高度経済成長とともに電通大も大きくなっていき、学科の増設により1学科の定員も3倍近くまで増加していった。このため学生教室の不足、研究設備の不足をきたしてきた。したがって、この不足を補うために校舎建設委員会が設けられた。この時期1968年(昭和43年)までには一応教室等の不足は不十分ながら解消されていた。したがって、この校舎建設委員会の目的は次のようなものであった。

「本学の校舎建設計画は、まず学生用の教室、実験室等の建物を優先することとし、教官研究室および管理棟等は、これら学生用の建物が一通りでき上るまで辛棒するという方針をとってきた。(中略)この間、教官研究室、管理棟等はますます狭隘をきわめ、まさに辛棒の限界に達しているといってよい。

そのため、昭和43年度には、物理工学科研究室を中心として、これに学内研究室の不足分の一部を加えて、4,110平方メートルの建物が建設されることとなった。

ところで、教官研究室の不足は物理工学科棟の建設だけでは、まさに焼石に水といった程度である。

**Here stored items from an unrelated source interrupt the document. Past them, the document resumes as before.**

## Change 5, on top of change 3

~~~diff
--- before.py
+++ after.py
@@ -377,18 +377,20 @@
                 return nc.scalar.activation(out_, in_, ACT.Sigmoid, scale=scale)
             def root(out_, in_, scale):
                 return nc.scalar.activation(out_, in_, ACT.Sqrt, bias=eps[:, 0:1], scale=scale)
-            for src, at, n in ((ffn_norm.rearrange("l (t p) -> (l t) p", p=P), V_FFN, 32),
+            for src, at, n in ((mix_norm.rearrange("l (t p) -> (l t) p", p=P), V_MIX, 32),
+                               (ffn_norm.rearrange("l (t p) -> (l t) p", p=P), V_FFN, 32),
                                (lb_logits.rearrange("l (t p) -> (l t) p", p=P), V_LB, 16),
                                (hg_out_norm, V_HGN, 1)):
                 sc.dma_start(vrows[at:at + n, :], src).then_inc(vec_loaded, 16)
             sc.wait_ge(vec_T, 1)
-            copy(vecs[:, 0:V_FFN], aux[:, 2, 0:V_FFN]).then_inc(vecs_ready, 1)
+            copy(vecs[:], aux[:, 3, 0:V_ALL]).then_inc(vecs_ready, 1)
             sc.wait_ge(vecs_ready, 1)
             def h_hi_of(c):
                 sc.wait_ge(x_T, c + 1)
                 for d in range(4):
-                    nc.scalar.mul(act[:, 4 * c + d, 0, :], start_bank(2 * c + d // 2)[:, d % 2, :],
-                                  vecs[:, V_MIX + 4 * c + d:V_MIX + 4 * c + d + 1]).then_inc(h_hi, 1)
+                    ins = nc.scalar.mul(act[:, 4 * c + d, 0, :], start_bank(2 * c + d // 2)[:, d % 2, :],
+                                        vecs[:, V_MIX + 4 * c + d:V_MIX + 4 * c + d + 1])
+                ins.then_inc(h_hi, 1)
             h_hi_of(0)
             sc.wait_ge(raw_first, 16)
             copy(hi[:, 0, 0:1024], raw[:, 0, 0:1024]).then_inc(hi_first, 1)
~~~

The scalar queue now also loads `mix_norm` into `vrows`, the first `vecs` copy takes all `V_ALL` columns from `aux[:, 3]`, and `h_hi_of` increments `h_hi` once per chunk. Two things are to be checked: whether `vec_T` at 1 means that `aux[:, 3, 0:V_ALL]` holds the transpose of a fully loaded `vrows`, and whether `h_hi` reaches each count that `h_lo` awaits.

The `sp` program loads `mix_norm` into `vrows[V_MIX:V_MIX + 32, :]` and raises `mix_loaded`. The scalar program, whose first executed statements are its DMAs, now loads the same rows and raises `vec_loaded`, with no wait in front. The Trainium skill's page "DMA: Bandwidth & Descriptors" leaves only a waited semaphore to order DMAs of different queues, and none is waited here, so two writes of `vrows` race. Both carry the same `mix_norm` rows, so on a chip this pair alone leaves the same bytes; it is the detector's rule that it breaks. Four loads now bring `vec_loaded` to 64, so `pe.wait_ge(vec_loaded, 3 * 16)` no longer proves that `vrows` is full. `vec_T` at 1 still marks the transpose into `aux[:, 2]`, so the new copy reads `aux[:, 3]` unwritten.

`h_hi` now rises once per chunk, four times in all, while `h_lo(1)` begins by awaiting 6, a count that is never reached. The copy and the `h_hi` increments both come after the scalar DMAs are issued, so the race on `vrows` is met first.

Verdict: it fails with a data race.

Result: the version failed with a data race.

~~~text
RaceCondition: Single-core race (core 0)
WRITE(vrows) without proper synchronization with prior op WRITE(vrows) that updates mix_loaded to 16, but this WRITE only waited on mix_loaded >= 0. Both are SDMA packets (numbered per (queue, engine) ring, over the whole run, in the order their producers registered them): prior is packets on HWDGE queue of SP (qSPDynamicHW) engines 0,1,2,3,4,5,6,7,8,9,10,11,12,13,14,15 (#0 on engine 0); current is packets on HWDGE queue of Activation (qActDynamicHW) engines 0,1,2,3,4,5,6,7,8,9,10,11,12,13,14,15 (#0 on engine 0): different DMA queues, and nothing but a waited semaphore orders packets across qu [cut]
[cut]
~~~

しかも、校舎敷地は、まさに飽和の状態であって、次年度以降の校舎建設計画もなかなかたてにくい形となってきた。しかし、昭和43、44年度の2ヶ年にまたがって約1万3,000坪(4万2,900平方メートル)の敷地購入の予算獲得ができたということは、一大朗報であり、このような新しい条件が加わったのを機会に、本学の建設計画も根本的に考え直す必要に迫られている。

更に、昭和44年度概算要求書作成についての文部省通知によれば、不足建物の建設については、長期計画のはっきりしているものから優先するとある。

このような状況であるから、校舎建設委員会では、1万3,000坪(4万2900平方メートル)の土地購入ができるという見通しのもとで、本学の建物の全体計画を作成し、またこれに移行するための過渡的措置の大綱について……」(校舎建設委員会報告書)

以上のことから考えてみると、定員増等により教官研究室の不足を招いた。しかし、当時の敷地内の建設は困難な状況にあった。しかし、昭和43年度には、ある程度まとまった土地を確保できる見通しとなった。また、文部省の通知により計画のしっかりしているものから建設してゆくことがわかった。そのために急に長期的な不足建物の建築計画が求められ、これに応じて校舎建設委員会が発足していったわけである。

次に、この用地がどのように確保され、どの学科が移動するかについて、再び校舎建設委員会の報告書によることにする。

1万3,000坪(4万2,900平方メートル)の敷地購入の予算的裏付けがとれたのであるから、この敷地は学生用のグランドとして使用することにし、現在のグランド(西地区)を校舎敷地に転用するという考え方で、本学の建設全体計画を考えることにする。この場合、単に1学科もしくは2学科だけグランド(西地区)に進出するということでは、その学科だけが島流しという印象が強く、容易に当該学科の同意は得られないものと判断される。そこで、できればかなりまとまった形でグランドヘ進出するということを考えねばなるまい。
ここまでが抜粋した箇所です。